Omid - Challenge 69

data-challenges
advanced-exercises
🔰 In Table 1, sales transactions are provided, and the state of each customer is presented in Table 2.
Published

March 24, 2026

Illustration for Omid - Challenge 69

Challenge Description

🔰 In Table 1, sales transactions are provided, and the state of each customer is presented in Table 2.

Solutions

library(tidyverse)
library(readxl)
library(fuzzyjoin)

path = "files/CH-069 Sales by State.xlsx"

input1 = read_xlsx(path, range = "B2:D41")
input2 = read_xlsx(path, range = "F2:H13")
test   = read_xlsx(path, range = "J2:K7")

input2 = input2 %>%
  arrange(`Customer ID`) %>%
  mutate(end_date = lead(Date, 1), .by = `Customer ID`) %>%
  replace_na(list(end_date = today()))

res = fuzzy_inner_join(input1, input2, 
                       by = c("Customer ID" = "Customer ID", "Date" = "Date", "Date" = "end_date"), 
                       match_fun = list(`==`, `>`, `<=`)) %>%
  summarise(Sales = sum(Quantity), .by = States)

print(res)
  • Logic:

    • Aggregates or ranks values at the relevant grouping level

    • Builds the intermediate columns that drive the final result

  • Strengths:

    • The R solution stays close to the workbook rule and keeps the transformation compact.
  • Areas for Improvement:

    • The code assumes the sheet structure and source ranges remain stable.
  • Gem:

    • The strongest part of the solution is choosing the right intermediate representation before shaping the final output.
import pandas as pd
import numpy as np

path = "CH-069 Sales by State.xlsx"

input1 = pd.read_excel(path, usecols="B:D", skiprows=1)
input2 = pd.read_excel(path, usecols="F:H", skiprows=1, nrows = 11)
input2.columns = input2.columns.str.replace(".1", "")
test = pd.read_excel(path, usecols="J:K", skiprows=1, nrows = 5)
test.columns = test.columns.str.replace(".1", "")

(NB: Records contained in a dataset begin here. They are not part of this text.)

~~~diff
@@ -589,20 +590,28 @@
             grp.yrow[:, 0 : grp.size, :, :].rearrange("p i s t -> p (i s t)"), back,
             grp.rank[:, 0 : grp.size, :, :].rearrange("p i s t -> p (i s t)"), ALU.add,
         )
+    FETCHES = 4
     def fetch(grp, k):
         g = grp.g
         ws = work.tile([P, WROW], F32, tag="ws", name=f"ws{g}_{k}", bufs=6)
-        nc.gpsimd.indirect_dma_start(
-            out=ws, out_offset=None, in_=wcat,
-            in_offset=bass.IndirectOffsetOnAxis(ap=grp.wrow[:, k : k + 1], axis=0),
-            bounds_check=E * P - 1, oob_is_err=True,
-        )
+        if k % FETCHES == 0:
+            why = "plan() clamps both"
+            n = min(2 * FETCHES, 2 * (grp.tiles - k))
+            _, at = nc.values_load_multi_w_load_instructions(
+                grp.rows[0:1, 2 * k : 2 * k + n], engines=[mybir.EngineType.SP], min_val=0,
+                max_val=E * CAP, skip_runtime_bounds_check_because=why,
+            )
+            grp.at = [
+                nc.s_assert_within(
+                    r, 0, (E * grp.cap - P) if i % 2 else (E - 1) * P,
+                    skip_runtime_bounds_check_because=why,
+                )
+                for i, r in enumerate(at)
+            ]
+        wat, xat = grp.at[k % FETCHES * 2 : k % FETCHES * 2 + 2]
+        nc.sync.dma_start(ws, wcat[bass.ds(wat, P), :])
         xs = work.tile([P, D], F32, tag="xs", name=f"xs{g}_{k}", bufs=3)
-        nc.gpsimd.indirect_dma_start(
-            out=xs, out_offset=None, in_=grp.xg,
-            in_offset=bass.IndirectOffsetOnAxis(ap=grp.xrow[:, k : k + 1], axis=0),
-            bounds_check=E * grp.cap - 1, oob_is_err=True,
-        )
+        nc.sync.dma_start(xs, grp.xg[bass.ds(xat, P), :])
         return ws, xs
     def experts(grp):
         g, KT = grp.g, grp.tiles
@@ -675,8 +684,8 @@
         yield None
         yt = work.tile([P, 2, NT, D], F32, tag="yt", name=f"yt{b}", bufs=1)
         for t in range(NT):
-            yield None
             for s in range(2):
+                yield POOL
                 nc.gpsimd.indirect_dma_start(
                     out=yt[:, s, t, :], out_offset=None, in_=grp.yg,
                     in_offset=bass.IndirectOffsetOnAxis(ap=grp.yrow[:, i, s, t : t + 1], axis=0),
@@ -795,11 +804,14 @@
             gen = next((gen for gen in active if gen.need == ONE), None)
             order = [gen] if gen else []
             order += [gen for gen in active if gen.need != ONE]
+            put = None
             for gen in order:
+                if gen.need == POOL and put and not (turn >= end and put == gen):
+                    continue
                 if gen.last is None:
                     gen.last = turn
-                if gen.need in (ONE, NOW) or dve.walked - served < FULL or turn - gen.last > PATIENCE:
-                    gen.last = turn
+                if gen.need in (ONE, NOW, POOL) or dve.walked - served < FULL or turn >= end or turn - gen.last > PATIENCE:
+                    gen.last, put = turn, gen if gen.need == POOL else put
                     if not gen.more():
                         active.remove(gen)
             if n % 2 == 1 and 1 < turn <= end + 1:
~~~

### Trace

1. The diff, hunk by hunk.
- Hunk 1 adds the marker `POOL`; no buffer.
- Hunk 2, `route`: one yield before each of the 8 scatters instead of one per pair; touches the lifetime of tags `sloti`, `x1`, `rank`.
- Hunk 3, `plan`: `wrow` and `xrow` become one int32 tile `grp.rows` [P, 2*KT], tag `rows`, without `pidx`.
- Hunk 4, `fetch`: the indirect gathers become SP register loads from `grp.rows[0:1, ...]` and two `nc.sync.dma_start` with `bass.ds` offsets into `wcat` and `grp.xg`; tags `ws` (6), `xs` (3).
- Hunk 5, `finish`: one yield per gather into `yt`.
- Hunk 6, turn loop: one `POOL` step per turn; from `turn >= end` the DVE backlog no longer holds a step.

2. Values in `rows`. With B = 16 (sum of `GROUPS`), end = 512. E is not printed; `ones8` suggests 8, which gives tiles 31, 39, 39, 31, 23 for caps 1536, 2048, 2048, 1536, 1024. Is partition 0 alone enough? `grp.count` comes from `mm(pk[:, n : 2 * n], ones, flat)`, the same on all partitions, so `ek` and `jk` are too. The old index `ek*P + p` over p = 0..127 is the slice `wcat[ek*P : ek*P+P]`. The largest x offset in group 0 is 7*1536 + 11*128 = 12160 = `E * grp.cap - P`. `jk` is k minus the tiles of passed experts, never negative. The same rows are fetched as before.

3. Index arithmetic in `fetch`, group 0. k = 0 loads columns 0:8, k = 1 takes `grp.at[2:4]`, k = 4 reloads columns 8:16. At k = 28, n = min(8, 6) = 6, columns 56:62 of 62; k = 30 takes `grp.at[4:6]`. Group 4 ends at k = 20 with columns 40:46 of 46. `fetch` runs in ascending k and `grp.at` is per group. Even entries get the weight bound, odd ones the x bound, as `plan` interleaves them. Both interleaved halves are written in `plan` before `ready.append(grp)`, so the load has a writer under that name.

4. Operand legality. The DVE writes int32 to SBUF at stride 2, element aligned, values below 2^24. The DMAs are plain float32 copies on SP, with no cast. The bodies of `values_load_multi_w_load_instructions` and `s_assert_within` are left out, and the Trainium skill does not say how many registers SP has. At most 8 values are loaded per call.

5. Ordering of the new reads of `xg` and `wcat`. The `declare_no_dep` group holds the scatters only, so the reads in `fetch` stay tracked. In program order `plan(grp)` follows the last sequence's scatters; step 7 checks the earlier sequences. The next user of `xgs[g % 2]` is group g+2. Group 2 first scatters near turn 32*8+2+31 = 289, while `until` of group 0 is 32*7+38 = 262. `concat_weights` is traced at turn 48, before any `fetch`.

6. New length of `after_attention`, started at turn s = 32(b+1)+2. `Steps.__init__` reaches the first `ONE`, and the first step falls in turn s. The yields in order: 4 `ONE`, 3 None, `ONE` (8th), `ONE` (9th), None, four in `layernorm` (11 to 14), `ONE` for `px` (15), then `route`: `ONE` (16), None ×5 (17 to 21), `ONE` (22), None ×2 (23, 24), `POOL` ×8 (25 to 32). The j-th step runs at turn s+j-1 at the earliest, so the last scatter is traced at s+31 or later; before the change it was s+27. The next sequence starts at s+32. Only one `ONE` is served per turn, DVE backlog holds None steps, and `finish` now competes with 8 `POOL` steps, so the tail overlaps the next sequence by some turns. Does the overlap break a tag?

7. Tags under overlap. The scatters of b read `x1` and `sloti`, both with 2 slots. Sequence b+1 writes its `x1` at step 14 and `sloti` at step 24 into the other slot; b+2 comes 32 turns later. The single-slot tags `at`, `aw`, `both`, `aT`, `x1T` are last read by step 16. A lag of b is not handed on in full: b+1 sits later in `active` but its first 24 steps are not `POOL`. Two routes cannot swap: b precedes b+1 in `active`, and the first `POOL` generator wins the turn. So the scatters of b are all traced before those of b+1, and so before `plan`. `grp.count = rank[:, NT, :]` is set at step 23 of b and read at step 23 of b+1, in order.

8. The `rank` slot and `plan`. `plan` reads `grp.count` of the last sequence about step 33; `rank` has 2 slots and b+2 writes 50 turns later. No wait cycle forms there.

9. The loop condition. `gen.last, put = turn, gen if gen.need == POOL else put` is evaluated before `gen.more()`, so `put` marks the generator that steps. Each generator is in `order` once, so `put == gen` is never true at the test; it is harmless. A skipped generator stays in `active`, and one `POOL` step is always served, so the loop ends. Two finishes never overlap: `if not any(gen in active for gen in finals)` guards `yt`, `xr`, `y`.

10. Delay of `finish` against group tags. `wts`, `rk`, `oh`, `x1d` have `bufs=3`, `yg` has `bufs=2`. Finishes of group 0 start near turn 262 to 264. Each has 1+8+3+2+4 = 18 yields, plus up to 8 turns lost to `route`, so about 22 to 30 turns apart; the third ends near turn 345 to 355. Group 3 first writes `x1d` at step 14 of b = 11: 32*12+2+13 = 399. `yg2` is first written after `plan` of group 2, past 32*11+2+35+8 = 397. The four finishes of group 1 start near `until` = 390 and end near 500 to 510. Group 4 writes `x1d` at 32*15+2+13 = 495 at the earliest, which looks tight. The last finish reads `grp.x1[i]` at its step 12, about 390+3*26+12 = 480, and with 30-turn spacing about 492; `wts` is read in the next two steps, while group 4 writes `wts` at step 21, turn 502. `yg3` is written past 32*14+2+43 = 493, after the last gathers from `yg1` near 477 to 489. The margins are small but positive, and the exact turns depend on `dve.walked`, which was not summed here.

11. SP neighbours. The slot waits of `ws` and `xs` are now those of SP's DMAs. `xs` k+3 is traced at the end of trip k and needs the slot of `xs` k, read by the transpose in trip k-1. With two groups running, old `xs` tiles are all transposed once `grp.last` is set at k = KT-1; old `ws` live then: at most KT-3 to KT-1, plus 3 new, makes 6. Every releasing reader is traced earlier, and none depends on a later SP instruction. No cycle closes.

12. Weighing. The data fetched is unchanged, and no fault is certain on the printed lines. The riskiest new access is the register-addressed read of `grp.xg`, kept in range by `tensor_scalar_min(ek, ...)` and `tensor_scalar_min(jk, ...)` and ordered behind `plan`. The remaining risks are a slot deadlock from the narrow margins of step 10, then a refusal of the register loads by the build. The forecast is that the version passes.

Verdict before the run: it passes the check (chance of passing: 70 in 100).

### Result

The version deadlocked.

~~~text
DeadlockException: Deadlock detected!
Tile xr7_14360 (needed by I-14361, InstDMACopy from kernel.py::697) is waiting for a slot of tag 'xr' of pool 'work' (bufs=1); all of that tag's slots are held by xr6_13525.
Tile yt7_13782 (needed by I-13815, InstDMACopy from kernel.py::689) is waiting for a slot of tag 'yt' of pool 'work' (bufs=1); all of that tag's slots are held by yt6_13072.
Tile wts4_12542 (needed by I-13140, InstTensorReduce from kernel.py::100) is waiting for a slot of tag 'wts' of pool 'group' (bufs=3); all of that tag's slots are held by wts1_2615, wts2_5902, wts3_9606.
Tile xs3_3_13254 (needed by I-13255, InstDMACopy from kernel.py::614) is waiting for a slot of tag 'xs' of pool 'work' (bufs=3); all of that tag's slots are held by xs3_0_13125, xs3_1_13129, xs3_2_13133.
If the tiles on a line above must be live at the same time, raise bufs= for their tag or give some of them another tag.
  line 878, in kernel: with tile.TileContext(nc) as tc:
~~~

input2 = input2.sort_values(by="Customer ID").reset_index(drop=True)
input2["end_date"] = input2.groupby("Customer ID")["Date"].shift(-1)
input2["end_date"].fillna(pd.Timestamp.today().date(), inplace=True)
input2["end_date"] = pd.to_datetime(input2["end_date"])

res = input1.merge(input2, how="left", on="Customer ID")
res = res[(res["Date_x"] <= res["end_date"]) & (res["Date_x"] >= res["Date_y"])]
res = res.groupby("States").agg({"Quantity": "sum"}).rename(columns={"Quantity": "Sales"}).reset_index()

print(res)
  • Logic:

    • Reads the workbook ranges needed for the challenge

    • Aggregates or ranks values at the relevant grouping level

  • Strengths:

    • The Python version follows the same rule in a direct dataframe-oriented implementation.
  • Areas for Improvement:

    • The code assumes the workbook layout remains stable, so any sheet redesign would require small adjustments.
  • Gem:

    • The implementation stays close to the original workbook rule instead of adding unnecessary abstraction.

Difficulty Level

This task is moderate:

  • The business rule is readable, but the workbook still requires careful implementation to reach the expected layout.